Библиотека принадлежала учреждению, ведавшему делами нефти и химии. Время от времени учреждение делилось на два учреждения: отдельно — нефти и отдельно — химии. Тогда начиналось, как говорила мать, «движение». Библиотеку закрывали и тоже делили. Столы в читальном зале сдвигали к стенам, на полу раскладывали старые газеты и сооружали из книжных связок две горы. Вершины гор поднимались куда-то в невероятную высь, к самому потолку. По комнатам, жалобно поскрипывая, бродили опустевшие стеллажи. Только кадка со старым неинвентарным фикусом сохраняла величественное спокойствие. В периоды разделения кадка служила пограничным столбом между нефтью и химией.

Впрочем, к границе относились несерьезно, поскольку все знали, что через год или два непременно произойдет очередное «движение».

Но вообще библиотека была тишайшим местом. Здесь со мной действительно ничего не могло случиться. И не случилось. Просто я стал читать раз в пять (а может, и в десять) больше, чем следовало бы.

Я ходил в библиотеку девять лет — со второго класса. Библиотека была научно-техническая, и в книгах я смотрел только картинки. Когда это надоедало, я потихоньку удирал к дальним стеллажам и играл в восхождение на Эверест.

Не так легко было забраться на четырнадцатую, самую верхнюю, полку.

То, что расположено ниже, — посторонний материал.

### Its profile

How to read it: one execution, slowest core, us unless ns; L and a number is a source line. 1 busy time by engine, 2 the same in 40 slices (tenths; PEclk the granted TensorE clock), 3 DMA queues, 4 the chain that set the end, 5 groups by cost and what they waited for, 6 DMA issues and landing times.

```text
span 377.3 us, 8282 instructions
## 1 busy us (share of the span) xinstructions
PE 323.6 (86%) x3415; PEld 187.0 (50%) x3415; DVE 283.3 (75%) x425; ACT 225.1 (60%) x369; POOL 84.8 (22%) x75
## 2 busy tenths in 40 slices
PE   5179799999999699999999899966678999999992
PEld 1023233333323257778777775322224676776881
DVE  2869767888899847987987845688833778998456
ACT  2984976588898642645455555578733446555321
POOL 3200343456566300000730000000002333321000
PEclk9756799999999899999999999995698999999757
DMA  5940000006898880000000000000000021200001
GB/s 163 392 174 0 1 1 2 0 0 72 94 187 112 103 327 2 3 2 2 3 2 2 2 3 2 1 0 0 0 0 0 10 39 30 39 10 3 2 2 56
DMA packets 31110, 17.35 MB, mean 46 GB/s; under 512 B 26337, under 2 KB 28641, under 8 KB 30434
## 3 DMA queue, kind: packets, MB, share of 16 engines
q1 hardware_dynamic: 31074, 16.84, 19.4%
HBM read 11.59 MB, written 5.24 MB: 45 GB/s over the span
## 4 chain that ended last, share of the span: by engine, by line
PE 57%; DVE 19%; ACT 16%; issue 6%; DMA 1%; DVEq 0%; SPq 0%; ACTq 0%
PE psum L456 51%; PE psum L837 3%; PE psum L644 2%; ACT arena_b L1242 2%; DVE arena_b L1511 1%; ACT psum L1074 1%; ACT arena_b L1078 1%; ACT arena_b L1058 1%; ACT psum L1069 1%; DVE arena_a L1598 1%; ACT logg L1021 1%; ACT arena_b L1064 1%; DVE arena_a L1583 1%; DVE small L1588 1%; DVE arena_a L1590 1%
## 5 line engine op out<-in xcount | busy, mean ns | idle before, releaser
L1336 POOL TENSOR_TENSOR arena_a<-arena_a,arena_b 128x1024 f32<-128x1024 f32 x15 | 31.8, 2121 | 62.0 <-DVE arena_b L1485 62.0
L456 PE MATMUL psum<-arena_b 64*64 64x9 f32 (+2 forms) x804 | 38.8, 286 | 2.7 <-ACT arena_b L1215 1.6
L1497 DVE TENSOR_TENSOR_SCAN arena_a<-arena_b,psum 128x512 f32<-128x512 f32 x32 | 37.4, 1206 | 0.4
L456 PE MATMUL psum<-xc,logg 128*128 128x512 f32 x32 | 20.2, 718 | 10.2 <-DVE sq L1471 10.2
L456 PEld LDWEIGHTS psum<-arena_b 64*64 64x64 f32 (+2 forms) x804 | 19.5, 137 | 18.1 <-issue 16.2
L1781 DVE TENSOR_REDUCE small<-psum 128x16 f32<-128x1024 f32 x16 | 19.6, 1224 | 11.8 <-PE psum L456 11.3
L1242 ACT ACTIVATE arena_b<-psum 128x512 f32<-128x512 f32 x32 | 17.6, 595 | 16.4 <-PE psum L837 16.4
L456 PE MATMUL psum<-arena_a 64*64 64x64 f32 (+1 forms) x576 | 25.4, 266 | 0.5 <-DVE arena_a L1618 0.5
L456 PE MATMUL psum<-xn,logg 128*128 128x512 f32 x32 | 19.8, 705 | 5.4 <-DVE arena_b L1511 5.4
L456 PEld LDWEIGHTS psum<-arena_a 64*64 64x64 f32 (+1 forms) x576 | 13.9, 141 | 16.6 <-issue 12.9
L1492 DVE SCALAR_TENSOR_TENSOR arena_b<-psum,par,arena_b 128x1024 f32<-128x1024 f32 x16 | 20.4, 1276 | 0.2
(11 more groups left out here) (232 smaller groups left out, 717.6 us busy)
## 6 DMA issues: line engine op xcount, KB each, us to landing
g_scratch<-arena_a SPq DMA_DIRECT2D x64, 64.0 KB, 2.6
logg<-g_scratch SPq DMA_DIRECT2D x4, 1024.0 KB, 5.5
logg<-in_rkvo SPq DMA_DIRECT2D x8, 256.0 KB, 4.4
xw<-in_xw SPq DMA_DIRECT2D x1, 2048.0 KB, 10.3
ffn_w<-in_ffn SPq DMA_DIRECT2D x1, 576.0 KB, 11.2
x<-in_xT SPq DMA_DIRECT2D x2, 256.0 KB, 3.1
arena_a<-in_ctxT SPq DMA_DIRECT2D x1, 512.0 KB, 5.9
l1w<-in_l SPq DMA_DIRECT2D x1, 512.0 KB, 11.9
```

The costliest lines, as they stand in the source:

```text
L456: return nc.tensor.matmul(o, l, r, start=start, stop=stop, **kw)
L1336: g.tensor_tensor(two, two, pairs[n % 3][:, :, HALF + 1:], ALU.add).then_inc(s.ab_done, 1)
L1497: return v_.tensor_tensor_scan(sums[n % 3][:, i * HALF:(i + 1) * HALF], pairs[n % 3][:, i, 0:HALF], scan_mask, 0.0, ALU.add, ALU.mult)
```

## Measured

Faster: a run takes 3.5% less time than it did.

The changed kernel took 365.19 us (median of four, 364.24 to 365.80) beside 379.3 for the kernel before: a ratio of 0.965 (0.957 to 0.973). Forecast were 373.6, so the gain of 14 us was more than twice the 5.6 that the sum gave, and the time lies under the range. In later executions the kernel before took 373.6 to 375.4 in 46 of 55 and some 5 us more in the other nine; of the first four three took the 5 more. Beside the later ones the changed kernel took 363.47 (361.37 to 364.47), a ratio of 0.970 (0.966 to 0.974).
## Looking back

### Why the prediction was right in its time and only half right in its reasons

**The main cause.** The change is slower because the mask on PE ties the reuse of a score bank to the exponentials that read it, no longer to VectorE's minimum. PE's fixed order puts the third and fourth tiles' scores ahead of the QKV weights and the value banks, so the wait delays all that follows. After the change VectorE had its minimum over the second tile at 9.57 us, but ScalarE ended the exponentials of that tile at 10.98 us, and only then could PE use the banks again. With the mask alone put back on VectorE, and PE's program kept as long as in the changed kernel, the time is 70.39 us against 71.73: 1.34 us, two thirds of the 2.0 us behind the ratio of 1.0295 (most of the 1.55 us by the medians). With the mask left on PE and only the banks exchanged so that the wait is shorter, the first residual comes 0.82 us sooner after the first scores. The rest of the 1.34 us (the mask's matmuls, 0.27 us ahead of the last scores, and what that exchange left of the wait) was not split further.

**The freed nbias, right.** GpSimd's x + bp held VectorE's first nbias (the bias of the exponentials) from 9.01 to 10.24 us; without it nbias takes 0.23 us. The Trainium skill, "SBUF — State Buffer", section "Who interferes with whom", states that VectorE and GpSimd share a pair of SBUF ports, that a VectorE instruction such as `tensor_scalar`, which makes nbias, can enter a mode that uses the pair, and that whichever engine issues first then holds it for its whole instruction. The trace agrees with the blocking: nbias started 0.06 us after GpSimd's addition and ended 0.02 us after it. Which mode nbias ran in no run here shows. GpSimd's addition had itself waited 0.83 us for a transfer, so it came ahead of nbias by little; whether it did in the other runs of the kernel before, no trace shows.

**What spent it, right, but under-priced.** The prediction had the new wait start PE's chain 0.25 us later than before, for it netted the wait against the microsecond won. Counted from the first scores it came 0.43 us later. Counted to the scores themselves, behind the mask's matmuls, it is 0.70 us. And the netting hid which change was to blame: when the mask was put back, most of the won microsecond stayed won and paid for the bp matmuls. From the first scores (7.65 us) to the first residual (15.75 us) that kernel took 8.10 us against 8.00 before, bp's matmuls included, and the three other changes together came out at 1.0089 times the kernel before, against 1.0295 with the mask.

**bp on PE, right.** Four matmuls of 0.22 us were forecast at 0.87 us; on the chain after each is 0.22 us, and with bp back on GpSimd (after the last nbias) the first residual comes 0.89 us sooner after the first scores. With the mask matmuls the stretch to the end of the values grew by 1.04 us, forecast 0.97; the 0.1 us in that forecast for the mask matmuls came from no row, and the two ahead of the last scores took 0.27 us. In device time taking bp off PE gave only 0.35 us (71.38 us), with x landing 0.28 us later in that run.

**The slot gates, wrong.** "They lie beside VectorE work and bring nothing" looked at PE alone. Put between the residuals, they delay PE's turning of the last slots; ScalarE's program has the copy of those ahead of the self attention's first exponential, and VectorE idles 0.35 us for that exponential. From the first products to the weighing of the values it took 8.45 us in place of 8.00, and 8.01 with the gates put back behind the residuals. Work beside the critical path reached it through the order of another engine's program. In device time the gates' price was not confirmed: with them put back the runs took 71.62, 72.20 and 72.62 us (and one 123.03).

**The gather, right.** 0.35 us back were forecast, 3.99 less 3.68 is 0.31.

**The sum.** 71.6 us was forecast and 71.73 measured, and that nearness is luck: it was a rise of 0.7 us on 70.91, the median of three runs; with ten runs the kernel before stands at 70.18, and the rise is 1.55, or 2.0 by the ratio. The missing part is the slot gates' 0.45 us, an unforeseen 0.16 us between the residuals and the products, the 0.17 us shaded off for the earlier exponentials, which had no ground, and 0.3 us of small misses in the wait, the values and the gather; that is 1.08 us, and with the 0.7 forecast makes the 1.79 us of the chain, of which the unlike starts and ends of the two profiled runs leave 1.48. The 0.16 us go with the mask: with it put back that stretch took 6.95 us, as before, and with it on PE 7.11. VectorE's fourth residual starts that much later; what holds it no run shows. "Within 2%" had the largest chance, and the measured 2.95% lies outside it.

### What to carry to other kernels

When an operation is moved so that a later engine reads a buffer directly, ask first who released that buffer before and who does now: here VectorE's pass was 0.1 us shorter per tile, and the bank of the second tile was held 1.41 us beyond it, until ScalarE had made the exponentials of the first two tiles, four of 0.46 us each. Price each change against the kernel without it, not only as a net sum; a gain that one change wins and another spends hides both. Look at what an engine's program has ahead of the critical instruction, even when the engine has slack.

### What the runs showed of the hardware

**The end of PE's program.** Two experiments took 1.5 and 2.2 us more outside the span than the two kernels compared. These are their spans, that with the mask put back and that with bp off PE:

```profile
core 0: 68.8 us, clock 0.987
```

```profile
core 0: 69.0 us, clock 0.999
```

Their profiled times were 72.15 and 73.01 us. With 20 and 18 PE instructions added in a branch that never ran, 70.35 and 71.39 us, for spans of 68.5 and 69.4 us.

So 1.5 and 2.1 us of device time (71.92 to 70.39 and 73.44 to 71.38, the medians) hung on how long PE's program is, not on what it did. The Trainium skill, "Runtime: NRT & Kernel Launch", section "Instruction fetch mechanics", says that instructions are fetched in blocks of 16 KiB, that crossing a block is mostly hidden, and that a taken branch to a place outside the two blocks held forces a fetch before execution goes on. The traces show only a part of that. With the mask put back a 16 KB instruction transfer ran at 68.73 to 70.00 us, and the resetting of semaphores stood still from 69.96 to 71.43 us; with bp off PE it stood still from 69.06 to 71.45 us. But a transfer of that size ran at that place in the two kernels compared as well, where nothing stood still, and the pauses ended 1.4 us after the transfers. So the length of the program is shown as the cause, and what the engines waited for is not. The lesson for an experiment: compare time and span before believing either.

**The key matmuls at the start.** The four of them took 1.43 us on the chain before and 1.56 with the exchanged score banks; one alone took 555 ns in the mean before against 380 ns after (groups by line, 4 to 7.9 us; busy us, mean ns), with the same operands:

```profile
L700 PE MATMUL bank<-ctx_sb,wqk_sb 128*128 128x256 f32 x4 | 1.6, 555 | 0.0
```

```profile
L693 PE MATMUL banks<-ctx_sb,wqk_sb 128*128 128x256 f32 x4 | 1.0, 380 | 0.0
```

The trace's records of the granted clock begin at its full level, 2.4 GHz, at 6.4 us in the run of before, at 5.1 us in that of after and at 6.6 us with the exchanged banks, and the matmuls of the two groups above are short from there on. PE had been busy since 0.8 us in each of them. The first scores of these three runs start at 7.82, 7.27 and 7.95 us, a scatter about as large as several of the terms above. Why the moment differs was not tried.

Я штурмовал угрожающе раскачивающийся стеллаж, поднимался до восьмой я даже до девятой полки, и тут стеллаж начинал вытворять такое, что я едва успевал спрыгнуть.

В те годы мне часто снилась четырнадцатая полка: я лез к ней, падал и снова лез… Надо было добраться до нее, чтобы доказать себе, что я это могу. В конце концов я добрался и поверил в себя, просто несокрушимо поверил.

Восхождения вскоре пришлось прекратить: слишком уж подозрительно стали потрескивать подо мной полки. Но к этому времени я знал все книги в библиотеке — по внешнему виду, конечно. Если что-то упорно не отыскивалось, обращались ко мне.

Сейчас у меня первый разряд по альпинизму. Да и со штангой я неплохо работаю: пригодилась практика, полученная при «движениях», когда надо было перетаскивать книги и переставлять стеллажи.

Первую книгу я читал всю зиму. Это был внушительный том в корректном темно-сером переплете, напоминавшем добротный старинный сюртук. Книга называлась многообещающе — «Чудеса техники». Надпись на титульном листе гласила:

«Общедоступное изложение, поясняемое интересными примерами, описанными не техническим языком».

И ниже:

«Со многими рисунками в тексте и отдельными иллюстрациями, черными и раскрашенными».

Вообще титульный лист был испещрен странными и даже таинственными надписями в таком примерно духе:

«Одесса, 1909 год Типография А.О. Левинтов-Шломана. Под фирмою «Вестник виноделия». Большая Арнаутская, 38».

Подумать только — 1909 год!

Этот А.О.Левинтов-Шломан представлялся мне отчасти похожим на Менделеева, отчасти на Льва Толстого (их портреты висели в библиотеке), и я огорчился, узнав впоследствии, что А.О. означает акционерное общество.

В книге было много портретов — великолепных портретов благообразных стариков, сотворивших все чудеса техники. Старики имели прекрасные волнистые бороды и гордо смотрели вдаль. Черные и раскрашенные картинки изображали технические чудеса: воздушные шары, пароходы, керосинки, трамваи, электрические лампы, аэропланы.

Не знаю, возможно, книги по истории вообще должны быть старыми, с пожелтевшими от времени страницами. Пирамиды и гладиаторы в моем новеньком учебнике выглядели как-то неубедительно, в них совсем не ощущалось возраста. Гладиаторы, например, походили на жизнерадостных парней с обложки журнала «Легкая атлетика». Совсем иначе было, когда я открывал «Чудеса техники» и, осторожно приподняв лист шуршащей папиросной бумаги, рассматривал, скажем, «На железоделательном заводе. С картины Ад. Менцеля», или «Особой силы нефтяной фонтан Горного товарищества, имевший место в сентябре 1887 года. По фотографии».